Holdout Dataset Provenance
The initial curated set is stored at:
data/demo/analyst_prelabels_demo.csv
| Attribute | Value |
|---|---|
| Vessel count | 60 |
| Regions | singapore (20), middleeast (20), europe (20) |
| Class breakdown | ~30 suspected-positive, ~10 uncertain, ~15 analyst-negative |
| Evidence window | 2025-09 through 2025-11 |
| Version | v1.0 |
The demo CSV is a portable fixture for development and testing. Operational pre-labels reside in the analyst_prelabels DuckDB table (persisted in data/processed/mpol.duckdb).
To load the demo set into the database:
import duckdb, csv
con = duckdb.connect("data/processed/mpol.duckdb")
with open("data/demo/analyst_prelabels_demo.csv") as f:
rows = list(csv.DictReader(f))
for row in rows:
con.execute(
"INSERT INTO analyst_prelabels "
"(mmsi, imo, pre_label, confidence_tier, region, evidence_notes, "
" source_urls_json, analyst_id, evidence_timestamp) "
"VALUES (?, ?, ?, ?, ?, ?, ?, ?, ?)",
[row["mmsi"], row.get("imo"), row["pre_label"], row["confidence_tier"],
row.get("region"), row.get("evidence_notes"), row.get("source_urls"),
row["analyst_id"], row["evidence_timestamp"]],
)
con.close()
Review Cadence
| Frequency | Action |
|---|---|
| Monthly | Review all uncertain labels; upgrade to suspected-positive or analyst-negative where evidence has developed |
| Monthly | Check suspected-positive labels against updated sanctions lists; convert to confirmed backtest labels if publicly confirmed |
| Quarterly | Full holdout set audit: verify evidence links still resolve, update confidence tiers, remove stale entries |
| Triggered | When a vessel in the holdout set appears on a public sanctions list, immediately reclassify and flag for retrospective analysis |
Assigned: The analyst who created the label is responsible for the monthly review.
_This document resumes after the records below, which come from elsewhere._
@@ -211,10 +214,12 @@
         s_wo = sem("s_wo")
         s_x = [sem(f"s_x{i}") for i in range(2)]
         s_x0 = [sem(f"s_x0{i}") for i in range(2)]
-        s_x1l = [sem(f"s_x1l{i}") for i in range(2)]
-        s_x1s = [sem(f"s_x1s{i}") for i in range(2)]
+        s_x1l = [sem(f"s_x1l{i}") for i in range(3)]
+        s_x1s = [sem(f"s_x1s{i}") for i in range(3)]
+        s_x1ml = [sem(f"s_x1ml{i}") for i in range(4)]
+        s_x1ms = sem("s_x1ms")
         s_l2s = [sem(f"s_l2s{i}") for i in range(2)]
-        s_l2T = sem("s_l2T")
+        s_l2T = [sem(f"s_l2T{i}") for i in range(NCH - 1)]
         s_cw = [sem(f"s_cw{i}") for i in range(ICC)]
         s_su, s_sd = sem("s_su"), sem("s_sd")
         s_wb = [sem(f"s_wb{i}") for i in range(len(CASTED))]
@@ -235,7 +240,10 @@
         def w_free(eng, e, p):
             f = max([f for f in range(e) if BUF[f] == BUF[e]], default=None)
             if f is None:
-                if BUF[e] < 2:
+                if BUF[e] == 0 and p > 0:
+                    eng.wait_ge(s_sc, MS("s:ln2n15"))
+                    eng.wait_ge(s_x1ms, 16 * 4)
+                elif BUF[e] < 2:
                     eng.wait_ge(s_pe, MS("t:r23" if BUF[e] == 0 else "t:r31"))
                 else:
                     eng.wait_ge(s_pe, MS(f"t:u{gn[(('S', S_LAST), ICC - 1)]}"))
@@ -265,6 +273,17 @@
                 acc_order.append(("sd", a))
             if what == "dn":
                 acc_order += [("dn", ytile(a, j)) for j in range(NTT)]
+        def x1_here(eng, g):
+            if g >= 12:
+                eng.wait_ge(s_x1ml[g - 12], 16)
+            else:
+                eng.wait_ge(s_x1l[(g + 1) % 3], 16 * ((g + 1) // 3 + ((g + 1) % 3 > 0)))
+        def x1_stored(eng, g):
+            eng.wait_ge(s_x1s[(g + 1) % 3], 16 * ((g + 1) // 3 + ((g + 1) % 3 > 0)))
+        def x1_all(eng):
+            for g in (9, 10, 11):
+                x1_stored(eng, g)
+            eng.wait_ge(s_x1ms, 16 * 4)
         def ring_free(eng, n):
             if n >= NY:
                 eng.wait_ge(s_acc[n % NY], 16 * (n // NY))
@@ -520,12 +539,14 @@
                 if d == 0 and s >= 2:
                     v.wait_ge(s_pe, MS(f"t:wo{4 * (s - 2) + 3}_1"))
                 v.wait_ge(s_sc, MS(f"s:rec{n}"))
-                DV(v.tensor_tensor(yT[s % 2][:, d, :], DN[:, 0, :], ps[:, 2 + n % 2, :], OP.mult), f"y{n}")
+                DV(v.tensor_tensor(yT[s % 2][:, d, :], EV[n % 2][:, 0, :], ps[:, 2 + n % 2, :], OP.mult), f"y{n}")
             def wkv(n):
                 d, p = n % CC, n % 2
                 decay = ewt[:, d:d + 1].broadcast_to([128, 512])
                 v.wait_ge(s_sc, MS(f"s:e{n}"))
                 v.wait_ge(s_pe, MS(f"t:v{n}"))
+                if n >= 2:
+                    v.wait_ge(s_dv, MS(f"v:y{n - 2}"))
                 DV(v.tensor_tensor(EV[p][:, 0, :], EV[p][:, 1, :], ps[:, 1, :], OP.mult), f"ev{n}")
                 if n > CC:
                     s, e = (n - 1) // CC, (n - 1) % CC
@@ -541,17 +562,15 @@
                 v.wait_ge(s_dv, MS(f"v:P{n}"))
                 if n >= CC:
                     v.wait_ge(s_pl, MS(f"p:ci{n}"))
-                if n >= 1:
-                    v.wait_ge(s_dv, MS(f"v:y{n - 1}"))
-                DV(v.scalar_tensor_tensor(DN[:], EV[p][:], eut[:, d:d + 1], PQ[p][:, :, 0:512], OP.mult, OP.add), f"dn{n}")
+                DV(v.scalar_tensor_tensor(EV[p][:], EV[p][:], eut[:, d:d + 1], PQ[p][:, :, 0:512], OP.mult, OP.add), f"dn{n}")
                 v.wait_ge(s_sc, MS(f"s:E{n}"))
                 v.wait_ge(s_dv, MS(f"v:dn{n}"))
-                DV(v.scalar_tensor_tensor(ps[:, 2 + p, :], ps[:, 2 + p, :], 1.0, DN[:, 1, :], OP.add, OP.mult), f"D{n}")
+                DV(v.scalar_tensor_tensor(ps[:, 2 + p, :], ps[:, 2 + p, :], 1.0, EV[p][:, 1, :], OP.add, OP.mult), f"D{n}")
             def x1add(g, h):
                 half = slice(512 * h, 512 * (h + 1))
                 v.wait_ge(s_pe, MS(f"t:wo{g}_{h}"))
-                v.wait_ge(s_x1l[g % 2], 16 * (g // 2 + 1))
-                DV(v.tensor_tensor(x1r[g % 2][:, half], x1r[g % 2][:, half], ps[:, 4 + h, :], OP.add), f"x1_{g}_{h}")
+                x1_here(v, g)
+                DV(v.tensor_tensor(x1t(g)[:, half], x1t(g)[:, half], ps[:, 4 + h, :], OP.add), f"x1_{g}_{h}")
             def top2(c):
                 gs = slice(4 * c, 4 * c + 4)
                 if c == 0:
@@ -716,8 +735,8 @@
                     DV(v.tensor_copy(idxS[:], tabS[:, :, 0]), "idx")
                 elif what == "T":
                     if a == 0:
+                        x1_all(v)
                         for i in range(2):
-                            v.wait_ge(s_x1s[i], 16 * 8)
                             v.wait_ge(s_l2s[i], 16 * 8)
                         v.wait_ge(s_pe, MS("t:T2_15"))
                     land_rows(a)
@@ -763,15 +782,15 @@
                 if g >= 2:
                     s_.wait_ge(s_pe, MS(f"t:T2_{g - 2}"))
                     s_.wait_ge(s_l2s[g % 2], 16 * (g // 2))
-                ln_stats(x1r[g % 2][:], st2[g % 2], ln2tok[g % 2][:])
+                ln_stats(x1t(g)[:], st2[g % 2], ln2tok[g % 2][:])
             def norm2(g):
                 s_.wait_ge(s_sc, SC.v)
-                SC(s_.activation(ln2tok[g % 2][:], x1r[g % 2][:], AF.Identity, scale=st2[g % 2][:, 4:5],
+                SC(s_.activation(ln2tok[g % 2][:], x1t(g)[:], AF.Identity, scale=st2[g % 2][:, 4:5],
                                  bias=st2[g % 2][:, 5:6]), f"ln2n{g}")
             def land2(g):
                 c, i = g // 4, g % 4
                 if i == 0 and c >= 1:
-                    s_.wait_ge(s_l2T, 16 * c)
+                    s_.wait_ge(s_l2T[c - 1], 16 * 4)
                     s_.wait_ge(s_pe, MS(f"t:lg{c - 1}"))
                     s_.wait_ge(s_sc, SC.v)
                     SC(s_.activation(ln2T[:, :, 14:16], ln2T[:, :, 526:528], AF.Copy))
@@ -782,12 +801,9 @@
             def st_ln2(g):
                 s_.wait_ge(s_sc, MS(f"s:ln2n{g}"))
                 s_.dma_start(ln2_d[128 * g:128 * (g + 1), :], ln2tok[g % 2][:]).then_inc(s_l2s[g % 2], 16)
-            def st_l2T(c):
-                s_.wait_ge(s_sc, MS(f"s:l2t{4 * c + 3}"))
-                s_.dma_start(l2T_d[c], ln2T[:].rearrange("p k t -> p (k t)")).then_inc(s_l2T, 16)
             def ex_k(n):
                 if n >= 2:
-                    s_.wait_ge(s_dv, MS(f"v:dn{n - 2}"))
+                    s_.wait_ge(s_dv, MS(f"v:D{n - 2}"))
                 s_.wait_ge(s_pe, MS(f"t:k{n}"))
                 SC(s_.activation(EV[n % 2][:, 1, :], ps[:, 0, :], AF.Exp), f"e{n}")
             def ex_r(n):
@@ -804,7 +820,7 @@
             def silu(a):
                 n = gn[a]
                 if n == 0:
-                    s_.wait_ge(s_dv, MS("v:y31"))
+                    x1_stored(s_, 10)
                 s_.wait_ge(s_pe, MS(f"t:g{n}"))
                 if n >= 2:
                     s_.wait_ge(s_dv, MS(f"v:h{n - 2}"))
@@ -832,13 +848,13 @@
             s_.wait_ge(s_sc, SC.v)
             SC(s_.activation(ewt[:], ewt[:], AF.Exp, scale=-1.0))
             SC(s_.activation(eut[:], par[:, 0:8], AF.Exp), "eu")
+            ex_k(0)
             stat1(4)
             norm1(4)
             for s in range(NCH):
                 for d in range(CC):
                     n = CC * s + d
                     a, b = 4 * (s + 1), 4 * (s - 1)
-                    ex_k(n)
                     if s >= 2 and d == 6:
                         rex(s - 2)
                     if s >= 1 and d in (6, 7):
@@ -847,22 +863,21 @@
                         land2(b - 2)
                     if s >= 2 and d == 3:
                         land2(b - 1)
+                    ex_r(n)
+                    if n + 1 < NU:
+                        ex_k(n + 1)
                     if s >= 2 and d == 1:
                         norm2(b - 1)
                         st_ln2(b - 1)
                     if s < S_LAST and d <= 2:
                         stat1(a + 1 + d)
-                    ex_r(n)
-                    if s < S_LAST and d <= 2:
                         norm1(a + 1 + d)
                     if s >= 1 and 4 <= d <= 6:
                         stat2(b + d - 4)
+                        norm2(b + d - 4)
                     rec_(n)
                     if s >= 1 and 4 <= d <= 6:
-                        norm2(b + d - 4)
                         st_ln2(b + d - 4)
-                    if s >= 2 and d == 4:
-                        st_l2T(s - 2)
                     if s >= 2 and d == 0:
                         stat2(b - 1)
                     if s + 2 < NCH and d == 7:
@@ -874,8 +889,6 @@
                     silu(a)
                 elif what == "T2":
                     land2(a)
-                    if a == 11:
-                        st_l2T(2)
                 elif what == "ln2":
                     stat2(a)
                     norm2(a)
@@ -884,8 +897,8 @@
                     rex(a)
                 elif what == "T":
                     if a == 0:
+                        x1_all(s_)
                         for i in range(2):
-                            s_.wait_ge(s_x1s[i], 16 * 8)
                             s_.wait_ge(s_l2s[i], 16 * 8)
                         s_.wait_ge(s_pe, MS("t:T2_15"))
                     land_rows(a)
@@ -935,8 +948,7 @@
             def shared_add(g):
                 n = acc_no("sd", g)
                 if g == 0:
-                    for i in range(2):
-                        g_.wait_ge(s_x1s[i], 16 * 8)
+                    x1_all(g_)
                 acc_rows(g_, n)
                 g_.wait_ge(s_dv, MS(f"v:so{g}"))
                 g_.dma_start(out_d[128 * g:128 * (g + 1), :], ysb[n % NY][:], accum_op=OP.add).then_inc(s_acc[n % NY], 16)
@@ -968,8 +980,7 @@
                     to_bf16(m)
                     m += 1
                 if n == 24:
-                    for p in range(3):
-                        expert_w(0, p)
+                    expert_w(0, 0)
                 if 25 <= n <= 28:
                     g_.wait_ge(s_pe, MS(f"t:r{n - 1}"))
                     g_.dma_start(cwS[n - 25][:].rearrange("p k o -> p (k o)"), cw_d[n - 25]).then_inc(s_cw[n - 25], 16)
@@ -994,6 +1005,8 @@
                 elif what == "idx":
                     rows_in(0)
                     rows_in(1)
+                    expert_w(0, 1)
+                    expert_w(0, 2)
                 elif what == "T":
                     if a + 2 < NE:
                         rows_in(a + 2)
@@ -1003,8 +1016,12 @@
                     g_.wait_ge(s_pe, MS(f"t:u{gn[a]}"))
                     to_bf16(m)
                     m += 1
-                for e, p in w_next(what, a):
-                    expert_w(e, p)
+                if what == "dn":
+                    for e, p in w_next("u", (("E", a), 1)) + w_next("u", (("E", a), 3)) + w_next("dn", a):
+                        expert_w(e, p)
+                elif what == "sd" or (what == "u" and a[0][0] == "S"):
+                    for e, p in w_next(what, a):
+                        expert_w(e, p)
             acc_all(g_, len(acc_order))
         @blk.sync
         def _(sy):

The senior analyst covers labels where the original analyst is unavailable.
Versioning
When significant changes are made to the holdout set (new entries, confidence upgrades, reclassifications):
- Export the current state to a versioned CSV:
data/demo/analyst_prelabels_v{N}.csv - Record the manifest entry in
data/processed/prelabel_manifest.json(auto-generated byscripts/run_prelabel_evaluation.py) - Commit the versioned CSV under
data/demo/with a descriptive message
Running the Pre-Label Evaluation
Against the demo CSV:
uv run python -m src.score.prelabel_evaluation \
--watchlist data/processed/candidate_watchlist.parquet \
--prelabels-csv data/demo/analyst_prelabels_demo.csv \
--output data/processed/prelabel_evaluation.json \
--end-date 2025-11-15 \
--min-confidence-tier medium \
--review-capacities 25,50,100
Against the database:
uv run python -m src.score.prelabel_evaluation \
--watchlist data/processed/candidate_watchlist.parquet \
--db data/processed/mpol.duckdb \
--output data/processed/prelabel_evaluation.json \
--end-date 2025-11-15 \
--region singapore \
--min-confidence-tier medium \
--review-capacities 25,50,100
Disagreement Analysis
The evaluation report includes a disagreement section highlighting cases where the model and analyst diverge:
model_high_analyst_negative: Vessels the model scored ≥ threshold that the analyst cleared. Review these to identify model false positives that may warrant feature adjustment.model_low_analyst_positive: Vessels the analyst suspects but the model ranked low. These are high-value misses — review signals and consider feature uplift.
The disagreement threshold defaults to the best-F1 threshold on the labeled set. Override with --disagreement-threshold.
Integration with Public-Data Backtest
The pre-label evaluation is a separate reporting slice from the public-label backtest. Do not merge the two:
| Slice | Label source | Purpose |
|---|---|---|
| Public-label backtest | OFAC / UN / EU sanctions | Measures confirmed-case recall; lagging indicator |
| Pre-label holdout | Analyst curation | Measures early-detection precision; leading indicator |
Run both and compare. If the public-label backtest is strong but the pre-label precision is low, the model is detecting known entities but missing novel evasion patterns.